STATISTICS 593:
Machine Learning, Spring, 2000
Instructors: Alejandro Murua and Jon A. Wellner

Tentative Time: T-Th 9:30 - 11:00
First Meeting: Tuesday, March 28

This special topic course will deal with statistical issues arising from ``machine learning''. The course will begin with a discussion of the concept ``learning'' and its connection to some classical statistical problems and terminology. Although emphasis will be placed on classification error bounds, and model selection techniques, the course will cover both applied and theoretical aspects of machine learning. Examples of applications will be drawn from speech and object recognition, as well as from document classification, and other fields. This course is a credit/non-credit course. Student participation will be encouraged either through special reading assignments, short presentations, or short term projects.

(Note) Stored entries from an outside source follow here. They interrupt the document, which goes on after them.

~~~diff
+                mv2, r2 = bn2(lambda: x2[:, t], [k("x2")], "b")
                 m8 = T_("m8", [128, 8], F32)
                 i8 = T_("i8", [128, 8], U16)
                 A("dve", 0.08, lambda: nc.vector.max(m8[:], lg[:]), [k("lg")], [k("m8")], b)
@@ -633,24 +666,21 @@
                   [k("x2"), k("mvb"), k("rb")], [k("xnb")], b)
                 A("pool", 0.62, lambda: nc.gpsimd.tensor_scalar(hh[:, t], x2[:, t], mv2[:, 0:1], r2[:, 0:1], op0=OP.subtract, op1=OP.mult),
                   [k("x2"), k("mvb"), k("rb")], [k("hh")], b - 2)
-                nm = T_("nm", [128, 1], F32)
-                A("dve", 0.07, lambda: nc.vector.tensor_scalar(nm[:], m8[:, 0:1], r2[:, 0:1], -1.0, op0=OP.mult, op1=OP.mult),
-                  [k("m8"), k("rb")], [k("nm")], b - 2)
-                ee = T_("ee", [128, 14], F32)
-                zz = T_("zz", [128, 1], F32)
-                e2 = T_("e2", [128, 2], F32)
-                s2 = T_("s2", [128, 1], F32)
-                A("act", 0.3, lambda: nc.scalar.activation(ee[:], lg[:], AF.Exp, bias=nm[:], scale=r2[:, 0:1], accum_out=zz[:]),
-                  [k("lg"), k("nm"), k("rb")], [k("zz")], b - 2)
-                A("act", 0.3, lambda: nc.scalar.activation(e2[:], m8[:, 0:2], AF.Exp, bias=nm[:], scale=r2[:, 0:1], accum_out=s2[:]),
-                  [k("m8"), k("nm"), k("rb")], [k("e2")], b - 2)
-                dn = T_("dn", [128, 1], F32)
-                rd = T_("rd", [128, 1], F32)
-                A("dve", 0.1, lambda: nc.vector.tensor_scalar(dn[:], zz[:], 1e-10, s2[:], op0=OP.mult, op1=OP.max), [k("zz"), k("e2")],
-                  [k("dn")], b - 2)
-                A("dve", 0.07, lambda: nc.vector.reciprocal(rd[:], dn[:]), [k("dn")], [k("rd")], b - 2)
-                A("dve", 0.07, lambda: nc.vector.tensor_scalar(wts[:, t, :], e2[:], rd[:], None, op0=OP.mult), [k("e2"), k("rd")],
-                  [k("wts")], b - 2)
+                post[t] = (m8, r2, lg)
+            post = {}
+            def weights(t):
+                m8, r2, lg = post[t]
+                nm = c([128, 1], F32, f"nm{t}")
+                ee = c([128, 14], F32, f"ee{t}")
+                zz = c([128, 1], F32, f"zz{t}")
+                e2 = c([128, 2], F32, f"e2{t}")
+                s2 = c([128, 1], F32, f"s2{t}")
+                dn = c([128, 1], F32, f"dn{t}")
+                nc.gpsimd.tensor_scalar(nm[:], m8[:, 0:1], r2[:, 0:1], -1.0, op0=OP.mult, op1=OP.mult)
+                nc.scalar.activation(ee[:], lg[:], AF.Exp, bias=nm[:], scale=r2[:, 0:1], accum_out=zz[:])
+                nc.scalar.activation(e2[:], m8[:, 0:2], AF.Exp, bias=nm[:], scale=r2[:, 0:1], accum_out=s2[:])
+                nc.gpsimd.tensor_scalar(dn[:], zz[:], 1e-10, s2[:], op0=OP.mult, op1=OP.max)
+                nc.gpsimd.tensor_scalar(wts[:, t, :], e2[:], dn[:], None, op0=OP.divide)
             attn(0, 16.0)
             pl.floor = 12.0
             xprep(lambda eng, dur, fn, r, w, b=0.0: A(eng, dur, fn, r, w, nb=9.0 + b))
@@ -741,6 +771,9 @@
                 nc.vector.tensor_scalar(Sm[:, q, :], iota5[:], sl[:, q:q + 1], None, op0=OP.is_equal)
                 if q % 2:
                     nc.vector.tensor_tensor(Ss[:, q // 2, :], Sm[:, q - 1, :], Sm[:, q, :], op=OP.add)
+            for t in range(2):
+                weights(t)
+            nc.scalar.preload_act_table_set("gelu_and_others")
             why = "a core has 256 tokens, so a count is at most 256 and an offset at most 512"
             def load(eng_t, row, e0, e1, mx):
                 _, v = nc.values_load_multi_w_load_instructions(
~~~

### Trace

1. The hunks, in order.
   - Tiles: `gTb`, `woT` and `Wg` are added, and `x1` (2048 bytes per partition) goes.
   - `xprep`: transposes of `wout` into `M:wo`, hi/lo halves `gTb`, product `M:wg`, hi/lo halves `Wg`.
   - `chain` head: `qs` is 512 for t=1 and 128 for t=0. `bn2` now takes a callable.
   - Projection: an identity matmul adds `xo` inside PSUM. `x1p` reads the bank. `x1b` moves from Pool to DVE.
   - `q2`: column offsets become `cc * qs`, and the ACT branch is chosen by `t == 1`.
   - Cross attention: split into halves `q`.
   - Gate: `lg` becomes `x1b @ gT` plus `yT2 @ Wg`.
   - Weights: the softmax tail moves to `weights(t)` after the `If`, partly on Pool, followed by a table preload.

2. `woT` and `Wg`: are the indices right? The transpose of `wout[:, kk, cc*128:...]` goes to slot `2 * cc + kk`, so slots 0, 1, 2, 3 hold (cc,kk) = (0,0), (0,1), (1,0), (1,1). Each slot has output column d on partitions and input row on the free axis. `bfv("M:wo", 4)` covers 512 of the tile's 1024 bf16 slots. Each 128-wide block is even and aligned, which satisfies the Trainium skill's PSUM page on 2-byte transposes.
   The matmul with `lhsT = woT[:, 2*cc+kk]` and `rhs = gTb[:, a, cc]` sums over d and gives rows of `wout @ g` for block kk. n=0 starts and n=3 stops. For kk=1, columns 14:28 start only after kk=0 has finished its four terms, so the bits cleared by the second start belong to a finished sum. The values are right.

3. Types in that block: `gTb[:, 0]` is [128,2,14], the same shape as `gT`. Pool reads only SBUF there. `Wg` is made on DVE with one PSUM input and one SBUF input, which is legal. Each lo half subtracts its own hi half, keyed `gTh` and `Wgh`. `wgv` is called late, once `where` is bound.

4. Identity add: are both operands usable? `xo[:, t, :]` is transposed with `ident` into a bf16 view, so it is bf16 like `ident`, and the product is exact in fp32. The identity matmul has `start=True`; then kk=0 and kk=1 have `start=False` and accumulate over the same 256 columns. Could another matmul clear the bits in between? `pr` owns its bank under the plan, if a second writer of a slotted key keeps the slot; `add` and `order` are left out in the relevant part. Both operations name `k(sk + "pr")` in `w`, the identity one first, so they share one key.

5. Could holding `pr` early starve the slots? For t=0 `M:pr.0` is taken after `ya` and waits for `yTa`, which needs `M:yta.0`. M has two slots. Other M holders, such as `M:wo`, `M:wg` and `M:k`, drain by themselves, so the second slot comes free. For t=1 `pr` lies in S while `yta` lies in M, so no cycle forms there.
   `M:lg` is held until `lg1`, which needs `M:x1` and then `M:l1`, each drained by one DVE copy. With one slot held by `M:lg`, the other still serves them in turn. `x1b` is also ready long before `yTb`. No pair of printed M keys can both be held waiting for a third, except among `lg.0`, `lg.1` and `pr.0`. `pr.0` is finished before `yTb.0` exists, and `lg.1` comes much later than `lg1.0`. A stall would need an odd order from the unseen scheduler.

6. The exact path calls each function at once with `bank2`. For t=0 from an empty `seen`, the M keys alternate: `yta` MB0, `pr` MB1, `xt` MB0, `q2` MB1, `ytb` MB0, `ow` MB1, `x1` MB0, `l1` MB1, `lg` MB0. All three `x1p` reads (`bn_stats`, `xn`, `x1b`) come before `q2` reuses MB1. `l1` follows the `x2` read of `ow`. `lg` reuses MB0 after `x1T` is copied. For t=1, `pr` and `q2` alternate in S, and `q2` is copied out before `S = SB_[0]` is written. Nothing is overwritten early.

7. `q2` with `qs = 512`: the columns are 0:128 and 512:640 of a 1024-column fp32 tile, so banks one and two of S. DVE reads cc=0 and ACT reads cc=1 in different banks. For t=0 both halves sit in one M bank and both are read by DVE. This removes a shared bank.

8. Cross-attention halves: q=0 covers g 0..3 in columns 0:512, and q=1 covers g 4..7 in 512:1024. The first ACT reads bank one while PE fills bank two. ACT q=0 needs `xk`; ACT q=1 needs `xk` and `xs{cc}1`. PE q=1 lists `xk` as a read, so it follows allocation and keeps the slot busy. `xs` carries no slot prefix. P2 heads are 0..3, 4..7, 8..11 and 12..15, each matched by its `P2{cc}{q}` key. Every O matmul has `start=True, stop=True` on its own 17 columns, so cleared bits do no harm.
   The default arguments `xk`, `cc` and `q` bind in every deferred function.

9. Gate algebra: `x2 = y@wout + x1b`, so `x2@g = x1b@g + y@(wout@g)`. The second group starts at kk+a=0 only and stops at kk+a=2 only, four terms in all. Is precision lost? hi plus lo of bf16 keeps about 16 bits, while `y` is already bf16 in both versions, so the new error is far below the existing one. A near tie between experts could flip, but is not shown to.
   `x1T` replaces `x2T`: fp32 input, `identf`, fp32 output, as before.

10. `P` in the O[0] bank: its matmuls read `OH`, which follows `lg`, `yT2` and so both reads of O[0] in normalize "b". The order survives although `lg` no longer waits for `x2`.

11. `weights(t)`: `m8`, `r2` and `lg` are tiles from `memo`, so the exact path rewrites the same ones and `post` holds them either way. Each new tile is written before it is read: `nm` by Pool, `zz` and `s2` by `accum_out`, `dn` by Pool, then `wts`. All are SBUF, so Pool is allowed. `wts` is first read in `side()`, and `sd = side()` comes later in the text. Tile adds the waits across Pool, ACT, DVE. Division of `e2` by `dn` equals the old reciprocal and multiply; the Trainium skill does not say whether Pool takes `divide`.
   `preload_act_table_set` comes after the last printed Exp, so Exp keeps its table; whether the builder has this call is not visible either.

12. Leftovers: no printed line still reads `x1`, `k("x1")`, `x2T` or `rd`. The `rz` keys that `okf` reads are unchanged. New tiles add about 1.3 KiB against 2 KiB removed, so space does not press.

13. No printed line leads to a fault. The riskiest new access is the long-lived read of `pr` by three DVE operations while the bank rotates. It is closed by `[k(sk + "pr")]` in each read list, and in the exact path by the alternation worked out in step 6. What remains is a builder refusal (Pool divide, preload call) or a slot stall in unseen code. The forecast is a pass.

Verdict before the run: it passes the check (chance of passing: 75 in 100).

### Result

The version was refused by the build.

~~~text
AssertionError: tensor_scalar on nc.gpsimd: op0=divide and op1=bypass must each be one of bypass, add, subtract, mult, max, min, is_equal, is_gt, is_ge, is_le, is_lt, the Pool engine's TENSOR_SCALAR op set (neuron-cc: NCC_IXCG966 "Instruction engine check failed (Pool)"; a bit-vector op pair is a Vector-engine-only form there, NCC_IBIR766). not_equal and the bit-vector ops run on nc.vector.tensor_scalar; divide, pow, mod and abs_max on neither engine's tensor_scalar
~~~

Tentative Topics / Outline

I.

Introduction: (3 weeks)
A. Problems: Classification, and Discrimination problems: (1.5 weeks)

Supervised Learning:
- Linear Discriminant Analysis.
- Logistic Discrimination.
- Flexible Discriminant Analysis.
- Instance-based learning: K-Nearest-Neighbors.
PAC-learnability. The special case of a finite family of classifiers.

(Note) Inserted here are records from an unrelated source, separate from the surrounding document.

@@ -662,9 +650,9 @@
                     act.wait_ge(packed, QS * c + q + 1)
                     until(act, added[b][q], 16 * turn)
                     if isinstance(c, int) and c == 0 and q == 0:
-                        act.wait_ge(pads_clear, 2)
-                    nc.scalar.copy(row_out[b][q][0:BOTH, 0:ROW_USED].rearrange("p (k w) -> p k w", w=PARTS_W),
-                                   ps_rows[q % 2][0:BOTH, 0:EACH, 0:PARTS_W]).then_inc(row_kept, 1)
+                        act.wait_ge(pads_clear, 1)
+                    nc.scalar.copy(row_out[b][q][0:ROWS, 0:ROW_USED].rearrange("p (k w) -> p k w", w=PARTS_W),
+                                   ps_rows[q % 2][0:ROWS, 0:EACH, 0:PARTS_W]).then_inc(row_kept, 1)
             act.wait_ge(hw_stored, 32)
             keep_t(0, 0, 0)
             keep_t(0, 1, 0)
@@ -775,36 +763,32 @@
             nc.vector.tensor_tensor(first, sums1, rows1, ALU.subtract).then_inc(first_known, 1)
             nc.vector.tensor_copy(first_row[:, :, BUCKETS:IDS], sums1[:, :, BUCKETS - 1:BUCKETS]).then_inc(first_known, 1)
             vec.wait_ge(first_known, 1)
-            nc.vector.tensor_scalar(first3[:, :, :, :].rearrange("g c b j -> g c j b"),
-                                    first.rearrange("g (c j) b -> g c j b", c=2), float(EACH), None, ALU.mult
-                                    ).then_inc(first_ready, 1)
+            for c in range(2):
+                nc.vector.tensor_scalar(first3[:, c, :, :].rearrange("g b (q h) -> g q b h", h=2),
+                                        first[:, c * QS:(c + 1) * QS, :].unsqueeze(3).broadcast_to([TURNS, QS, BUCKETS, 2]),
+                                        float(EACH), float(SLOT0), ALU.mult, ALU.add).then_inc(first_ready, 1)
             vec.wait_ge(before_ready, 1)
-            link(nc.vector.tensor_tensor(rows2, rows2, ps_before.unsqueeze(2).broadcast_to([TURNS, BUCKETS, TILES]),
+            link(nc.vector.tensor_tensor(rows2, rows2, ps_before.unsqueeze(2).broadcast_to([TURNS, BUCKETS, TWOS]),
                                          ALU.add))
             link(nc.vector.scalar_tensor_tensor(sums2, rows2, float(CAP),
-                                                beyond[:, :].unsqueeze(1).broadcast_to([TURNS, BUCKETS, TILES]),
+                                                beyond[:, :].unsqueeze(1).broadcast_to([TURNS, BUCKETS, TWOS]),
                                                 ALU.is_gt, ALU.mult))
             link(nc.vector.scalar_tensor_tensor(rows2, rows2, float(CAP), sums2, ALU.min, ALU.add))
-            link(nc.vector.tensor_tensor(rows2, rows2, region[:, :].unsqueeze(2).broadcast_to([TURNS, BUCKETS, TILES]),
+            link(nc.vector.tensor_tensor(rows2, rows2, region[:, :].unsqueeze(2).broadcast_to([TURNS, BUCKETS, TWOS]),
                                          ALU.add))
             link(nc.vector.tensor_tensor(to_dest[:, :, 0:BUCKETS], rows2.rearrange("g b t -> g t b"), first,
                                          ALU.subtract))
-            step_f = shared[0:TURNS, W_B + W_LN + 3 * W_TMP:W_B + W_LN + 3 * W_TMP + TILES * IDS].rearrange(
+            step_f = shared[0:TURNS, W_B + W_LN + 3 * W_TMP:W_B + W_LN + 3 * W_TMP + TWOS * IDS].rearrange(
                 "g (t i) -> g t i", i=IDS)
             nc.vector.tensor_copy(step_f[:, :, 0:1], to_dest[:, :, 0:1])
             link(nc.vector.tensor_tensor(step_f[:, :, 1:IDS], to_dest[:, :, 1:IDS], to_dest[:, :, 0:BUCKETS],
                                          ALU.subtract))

B. Methods: Vapnik-Chervonenkis classes and empirical process theory: (1.5 weeks)

VC-classes , exponential bounds, and PAC-learnability.
Glivenko-Cantelli classes of functions.
``universal'' Glivenko-Cantelli classes of functions.
An introduction to ``uniform'' exponential bounds.

II.

Classification and Decision Trees: (2 weeks)
A. Classification and decision trees: (1 week)

Bagging.
Boosting.
weakly-dependent classifiers.

B. Exponential bounds, Part II: (1 week)

Isoperimetric inequalities (Talagrand).
Massart's inequalities.

III.

Model Complexity: Penalization and Model Selection: (3.5 weeks)
A. Approaches to model selection: (1 week)

Prunning decision trees.
AIC, BIC.
Vapnik's risk minimization.

B. Empirical Penalization and Exponential bounds, Part III: (2.5 weeks)

Koltchinskii's approach: Rademacher penalties.
Birgé and Massart: model selection and ``Oracle inequalities''.

Some Reference Books:

Devroye, L., Gyorfi, and Lugosi, G. (1996). A Probabilistic Theory of Pattern Recognition.Springer, New York.
Mitchell, T. (1997). Machine Learning. McGraw-Hill, New York.
Ripley, B. D. (1996). Pattern Recognition and Neural Networks. Cambridge University Press.
Vapnik, V. (1998). Statistical Learning Theory. Wiley, New York.
Vidyasagar, M. (1997). A Theory of Learning and Generalization. Springer, New York.